Output the data that follows, keeping every line identical.

# # #

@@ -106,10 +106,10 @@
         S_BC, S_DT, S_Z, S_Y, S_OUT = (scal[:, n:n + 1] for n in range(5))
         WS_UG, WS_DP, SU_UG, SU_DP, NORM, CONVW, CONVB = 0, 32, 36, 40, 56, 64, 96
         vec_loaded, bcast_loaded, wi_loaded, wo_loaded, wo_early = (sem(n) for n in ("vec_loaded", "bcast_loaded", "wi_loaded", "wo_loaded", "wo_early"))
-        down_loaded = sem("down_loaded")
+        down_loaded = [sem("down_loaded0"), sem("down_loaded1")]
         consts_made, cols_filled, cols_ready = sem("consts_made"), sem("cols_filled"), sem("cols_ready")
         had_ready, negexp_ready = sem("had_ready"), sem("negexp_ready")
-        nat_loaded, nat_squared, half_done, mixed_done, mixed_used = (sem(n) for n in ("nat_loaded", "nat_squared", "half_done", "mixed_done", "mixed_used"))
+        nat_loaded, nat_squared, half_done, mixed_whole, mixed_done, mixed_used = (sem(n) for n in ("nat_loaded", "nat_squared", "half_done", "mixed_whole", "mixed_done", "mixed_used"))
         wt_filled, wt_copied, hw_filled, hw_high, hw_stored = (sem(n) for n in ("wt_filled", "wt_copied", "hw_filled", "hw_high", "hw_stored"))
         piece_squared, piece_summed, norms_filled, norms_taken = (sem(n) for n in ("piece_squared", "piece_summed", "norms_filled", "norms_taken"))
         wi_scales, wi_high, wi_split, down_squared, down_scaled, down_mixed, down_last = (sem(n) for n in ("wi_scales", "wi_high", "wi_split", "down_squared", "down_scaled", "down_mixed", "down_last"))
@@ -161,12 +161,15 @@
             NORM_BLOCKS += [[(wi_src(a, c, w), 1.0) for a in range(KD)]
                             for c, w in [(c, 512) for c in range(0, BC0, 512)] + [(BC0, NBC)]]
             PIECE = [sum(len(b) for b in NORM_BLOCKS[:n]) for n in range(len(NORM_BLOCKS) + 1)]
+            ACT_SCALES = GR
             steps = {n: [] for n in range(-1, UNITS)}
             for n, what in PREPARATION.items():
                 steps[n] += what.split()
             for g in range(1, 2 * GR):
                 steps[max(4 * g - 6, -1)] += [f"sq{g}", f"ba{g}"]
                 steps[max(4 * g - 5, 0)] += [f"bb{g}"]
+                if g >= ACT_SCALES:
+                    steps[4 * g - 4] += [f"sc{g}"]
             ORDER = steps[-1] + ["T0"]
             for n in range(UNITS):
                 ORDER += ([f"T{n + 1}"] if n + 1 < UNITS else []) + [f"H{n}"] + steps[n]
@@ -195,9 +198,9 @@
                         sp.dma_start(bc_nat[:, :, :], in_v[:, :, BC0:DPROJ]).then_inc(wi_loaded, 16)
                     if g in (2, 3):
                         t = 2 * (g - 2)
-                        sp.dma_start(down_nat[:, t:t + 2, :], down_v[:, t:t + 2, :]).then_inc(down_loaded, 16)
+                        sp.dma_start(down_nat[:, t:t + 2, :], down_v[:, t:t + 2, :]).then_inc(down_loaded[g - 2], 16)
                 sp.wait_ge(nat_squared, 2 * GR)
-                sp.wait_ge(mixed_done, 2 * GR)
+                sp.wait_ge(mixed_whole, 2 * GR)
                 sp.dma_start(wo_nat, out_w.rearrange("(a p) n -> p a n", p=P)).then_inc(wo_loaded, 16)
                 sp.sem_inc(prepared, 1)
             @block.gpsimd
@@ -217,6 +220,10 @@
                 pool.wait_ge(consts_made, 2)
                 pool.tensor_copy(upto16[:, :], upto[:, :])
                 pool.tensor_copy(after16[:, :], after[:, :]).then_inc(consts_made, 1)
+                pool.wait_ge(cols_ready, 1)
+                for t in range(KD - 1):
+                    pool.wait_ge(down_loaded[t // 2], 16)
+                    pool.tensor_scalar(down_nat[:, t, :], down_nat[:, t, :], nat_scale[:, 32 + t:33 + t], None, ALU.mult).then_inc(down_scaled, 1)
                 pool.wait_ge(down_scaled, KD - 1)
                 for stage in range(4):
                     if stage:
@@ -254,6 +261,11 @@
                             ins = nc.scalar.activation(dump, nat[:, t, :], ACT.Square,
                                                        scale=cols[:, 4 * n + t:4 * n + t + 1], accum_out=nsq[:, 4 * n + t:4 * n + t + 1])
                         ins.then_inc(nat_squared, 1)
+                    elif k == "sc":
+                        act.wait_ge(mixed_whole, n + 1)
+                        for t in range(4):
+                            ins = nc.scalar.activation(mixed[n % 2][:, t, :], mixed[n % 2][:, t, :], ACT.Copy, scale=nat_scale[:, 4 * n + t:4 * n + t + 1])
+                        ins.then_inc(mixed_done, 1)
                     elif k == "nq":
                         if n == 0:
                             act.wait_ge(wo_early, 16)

# # #

TASK SOLUTION:
@@ -106,10 +106,10 @@
         S_BC, S_DT, S_Z, S_Y, S_OUT = (scal[:, n:n + 1] for n in range(5))
         WS_UG, WS_DP, SU_UG, SU_DP, NORM, CONVW, CONVB = 0, 32, 36, 40, 56, 64, 96
         vec_loaded, bcast_loaded, wi_loaded, wo_loaded, wo_early = (sem(n) for n in ("vec_loaded", "bcast_loaded", "wi_loaded", "wo_loaded", "wo_early"))
-        down_loaded = sem("down_loaded")
+        down_loaded = [sem("down_loaded0"), sem("down_loaded1")]
         consts_made, cols_filled, cols_ready = sem("consts_made"), sem("cols_filled"), sem("cols_ready")
         had_ready, negexp_ready = sem("had_ready"), sem("negexp_ready")
-        nat_loaded, nat_squared, half_done, mixed_done, mixed_used = (sem(n) for n in ("nat_loaded", "nat_squared", "half_done", "mixed_done", "mixed_used"))
+        nat_loaded, nat_squared, half_done, mixed_whole, mixed_done, mixed_used = (sem(n) for n in ("nat_loaded", "nat_squared", "half_done", "mixed_whole", "mixed_done", "mixed_used"))
         wt_filled, wt_copied, hw_filled, hw_high, hw_stored = (sem(n) for n in ("wt_filled", "wt_copied", "hw_filled", "hw_high", "hw_stored"))
         piece_squared, piece_summed, norms_filled, norms_taken = (sem(n) for n in ("piece_squared", "piece_summed", "norms_filled", "norms_taken"))
         wi_scales, wi_high, wi_split, down_squared, down_scaled, down_mixed, down_last = (sem(n) for n in ("wi_scales", "wi_high", "wi_split", "down_squared", "down_scaled", "down_mixed", "down_last"))
@@ -161,12 +161,15 @@
             NORM_BLOCKS += [[(wi_src(a, c, w), 1.0) for a in range(KD)]
                             for c, w in [(c, 512) for c in range(0, BC0, 512)] + [(BC0, NBC)]]
             PIECE = [sum(len(b) for b in NORM_BLOCKS[:n]) for n in range(len(NORM_BLOCKS) + 1)]
+            ACT_SCALES = GR
             steps = {n: [] for n in range(-1, UNITS)}
             for n, what in PREPARATION.items():
                 steps[n] += what.split()
             for g in range(1, 2 * GR):
                 steps[max(4 * g - 6, -1)] += [f"sq{g}", f"ba{g}"]
                 steps[max(4 * g - 5, 0)] += [f"bb{g}"]
+                if g >= ACT_SCALES:
+                    steps[4 * g - 4] += [f"sc{g}"]
             ORDER = steps[-1] + ["T0"]
             for n in range(UNITS):
                 ORDER += ([f"T{n + 1}"] if n + 1 < UNITS else []) + [f"H{n}"] + steps[n]
@@ -195,9 +198,9 @@
                         sp.dma_start(bc_nat[:, :, :], in_v[:, :, BC0:DPROJ]).then_inc(wi_loaded, 16)
                     if g in (2, 3):
                         t = 2 * (g - 2)
-                        sp.dma_start(down_nat[:, t:t + 2, :], down_v[:, t:t + 2, :]).then_inc(down_loaded, 16)
+                        sp.dma_start(down_nat[:, t:t + 2, :], down_v[:, t:t + 2, :]).then_inc(down_loaded[g - 2], 16)
                 sp.wait_ge(nat_squared, 2 * GR)
-                sp.wait_ge(mixed_done, 2 * GR)
+                sp.wait_ge(mixed_whole, 2 * GR)
                 sp.dma_start(wo_nat, out_w.rearrange("(a p) n -> p a n", p=P)).then_inc(wo_loaded, 16)
                 sp.sem_inc(prepared, 1)
             @block.gpsimd
@@ -217,6 +220,10 @@
                 pool.wait_ge(consts_made, 2)
                 pool.tensor_copy(upto16[:, :], upto[:, :])
                 pool.tensor_copy(after16[:, :], after[:, :]).then_inc(consts_made, 1)
+                pool.wait_ge(cols_ready, 1)
+                for t in range(KD - 1):
+                    pool.wait_ge(down_loaded[t // 2], 16)
+                    pool.tensor_scalar(down_nat[:, t, :], down_nat[:, t, :], nat_scale[:, 32 + t:33 + t], None, ALU.mult).then_inc(down_scaled, 1)
                 pool.wait_ge(down_scaled, KD - 1)
                 for stage in range(4):
                     if stage:
@@ -254,6 +261,11 @@
                             ins = nc.scalar.activation(dump, nat[:, t, :], ACT.Square,
                                                        scale=cols[:, 4 * n + t:4 * n + t + 1], accum_out=nsq[:, 4 * n + t:4 * n + t + 1])
                         ins.then_inc(nat_squared, 1)
+                    elif k == "sc":
+                        act.wait_ge(mixed_whole, n + 1)
+                        for t in range(4):
+                            ins = nc.scalar.activation(mixed[n % 2][:, t, :], mixed[n % 2][:, t, :], ACT.Copy, scale=nat_scale[:, 4 * n + t:4 * n + t + 1])
+                        ins.then_inc(mixed_done, 1)
                     elif k == "nq":
                         if n == 0:
                             act.wait_ge(wo_early, 16)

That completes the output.